Consider the usual simple 2-level gapless graphene Hamiltonian in momentum-space where the energy dispersion is degenerate/gapless at a Dirac point:

\begin{equation}\tag{1} {\small H(k,M)=-t \sum_{\delta} [\cos(k\cdot\delta)\sigma_x-\sin(k\cdot\delta)\sigma_y+M\sigma_z],} \end{equation}

where $t$ is the hopping, $\sigma_i$ are Pauli matrices, $\delta$ lattice vectors and $M$ an on-site potential ($M=0$ for graphene).

When I solve for its wavefunctions both numerically and analytically, the eigenvectors/wavefunctions themselves are complex numbers with an arbitrary complex phase (as expected, depending on the numerical software used). The complex values of the wavefunction at different points on parameter space are different, also as expected.
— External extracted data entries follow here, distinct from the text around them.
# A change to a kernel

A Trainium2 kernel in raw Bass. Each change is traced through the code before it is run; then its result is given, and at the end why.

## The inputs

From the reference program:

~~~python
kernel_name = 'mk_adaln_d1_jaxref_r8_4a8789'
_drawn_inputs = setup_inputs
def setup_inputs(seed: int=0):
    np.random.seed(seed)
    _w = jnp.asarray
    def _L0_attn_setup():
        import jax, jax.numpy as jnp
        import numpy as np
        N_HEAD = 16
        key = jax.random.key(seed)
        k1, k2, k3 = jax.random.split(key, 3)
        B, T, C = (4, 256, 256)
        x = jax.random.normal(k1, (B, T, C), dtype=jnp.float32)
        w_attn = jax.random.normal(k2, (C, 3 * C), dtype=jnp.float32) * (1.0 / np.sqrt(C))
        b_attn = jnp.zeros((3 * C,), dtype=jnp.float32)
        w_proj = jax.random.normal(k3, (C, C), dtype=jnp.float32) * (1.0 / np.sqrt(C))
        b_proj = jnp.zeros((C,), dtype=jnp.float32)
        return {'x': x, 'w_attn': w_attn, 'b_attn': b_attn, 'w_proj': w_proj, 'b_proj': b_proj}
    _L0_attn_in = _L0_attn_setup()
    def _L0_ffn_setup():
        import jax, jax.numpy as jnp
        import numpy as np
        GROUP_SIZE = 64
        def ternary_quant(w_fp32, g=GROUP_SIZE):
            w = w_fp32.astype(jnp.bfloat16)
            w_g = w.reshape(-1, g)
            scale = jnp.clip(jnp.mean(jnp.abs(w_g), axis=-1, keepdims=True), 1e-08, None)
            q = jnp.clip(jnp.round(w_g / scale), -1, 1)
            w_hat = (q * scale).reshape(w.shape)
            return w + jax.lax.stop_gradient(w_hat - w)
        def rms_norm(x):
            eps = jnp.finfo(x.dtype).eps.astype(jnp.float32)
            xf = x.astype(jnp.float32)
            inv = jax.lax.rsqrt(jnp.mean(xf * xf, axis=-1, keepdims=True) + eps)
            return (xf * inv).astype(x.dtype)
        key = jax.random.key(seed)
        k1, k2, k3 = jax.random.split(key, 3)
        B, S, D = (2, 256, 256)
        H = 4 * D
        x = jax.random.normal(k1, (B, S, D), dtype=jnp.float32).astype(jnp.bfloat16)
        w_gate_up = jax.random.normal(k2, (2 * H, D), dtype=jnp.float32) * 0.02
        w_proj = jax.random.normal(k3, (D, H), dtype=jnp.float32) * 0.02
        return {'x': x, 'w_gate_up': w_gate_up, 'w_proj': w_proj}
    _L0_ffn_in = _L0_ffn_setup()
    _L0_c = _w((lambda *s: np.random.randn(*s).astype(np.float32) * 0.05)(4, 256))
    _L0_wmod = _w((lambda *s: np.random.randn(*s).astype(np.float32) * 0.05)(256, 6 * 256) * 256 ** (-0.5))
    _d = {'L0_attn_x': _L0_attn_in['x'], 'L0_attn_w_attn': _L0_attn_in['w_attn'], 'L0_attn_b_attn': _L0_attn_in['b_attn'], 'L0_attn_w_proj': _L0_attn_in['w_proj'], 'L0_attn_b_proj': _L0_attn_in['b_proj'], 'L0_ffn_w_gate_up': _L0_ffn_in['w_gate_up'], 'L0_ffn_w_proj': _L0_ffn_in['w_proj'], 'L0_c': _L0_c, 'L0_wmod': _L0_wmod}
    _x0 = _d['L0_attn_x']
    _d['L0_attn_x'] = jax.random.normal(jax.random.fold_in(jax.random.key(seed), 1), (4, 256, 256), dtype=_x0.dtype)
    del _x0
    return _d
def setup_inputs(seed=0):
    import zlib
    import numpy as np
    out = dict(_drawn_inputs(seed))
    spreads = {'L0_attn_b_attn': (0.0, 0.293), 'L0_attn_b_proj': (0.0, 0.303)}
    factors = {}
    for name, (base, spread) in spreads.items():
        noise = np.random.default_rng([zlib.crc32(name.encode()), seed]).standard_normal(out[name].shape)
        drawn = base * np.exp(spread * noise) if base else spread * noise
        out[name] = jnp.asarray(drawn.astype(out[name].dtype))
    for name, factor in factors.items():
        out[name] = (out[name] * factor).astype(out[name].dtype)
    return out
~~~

However, I noticed that the complex magnitude of the eigenvectors are $(\frac{1}{\sqrt2},\frac{1}{\sqrt2})^T$ for all values of $(k_x,k_y)$. By 'complex magnitude', I mean: Each eigenvector $|\psi_i\rangle\equiv z$ is a complex-valued vector with two row elements. Being a complex number, each element may be written as $|z|e^{i\theta}$ for the complex magnitude $|z|$ and complex phase $\theta$. So, in this case, the wavefunctions share the same normalization $(\frac{1}{\sqrt2},\frac{1}{\sqrt2})^T = \frac{1}{\sqrt{2}}(1,1)^T$.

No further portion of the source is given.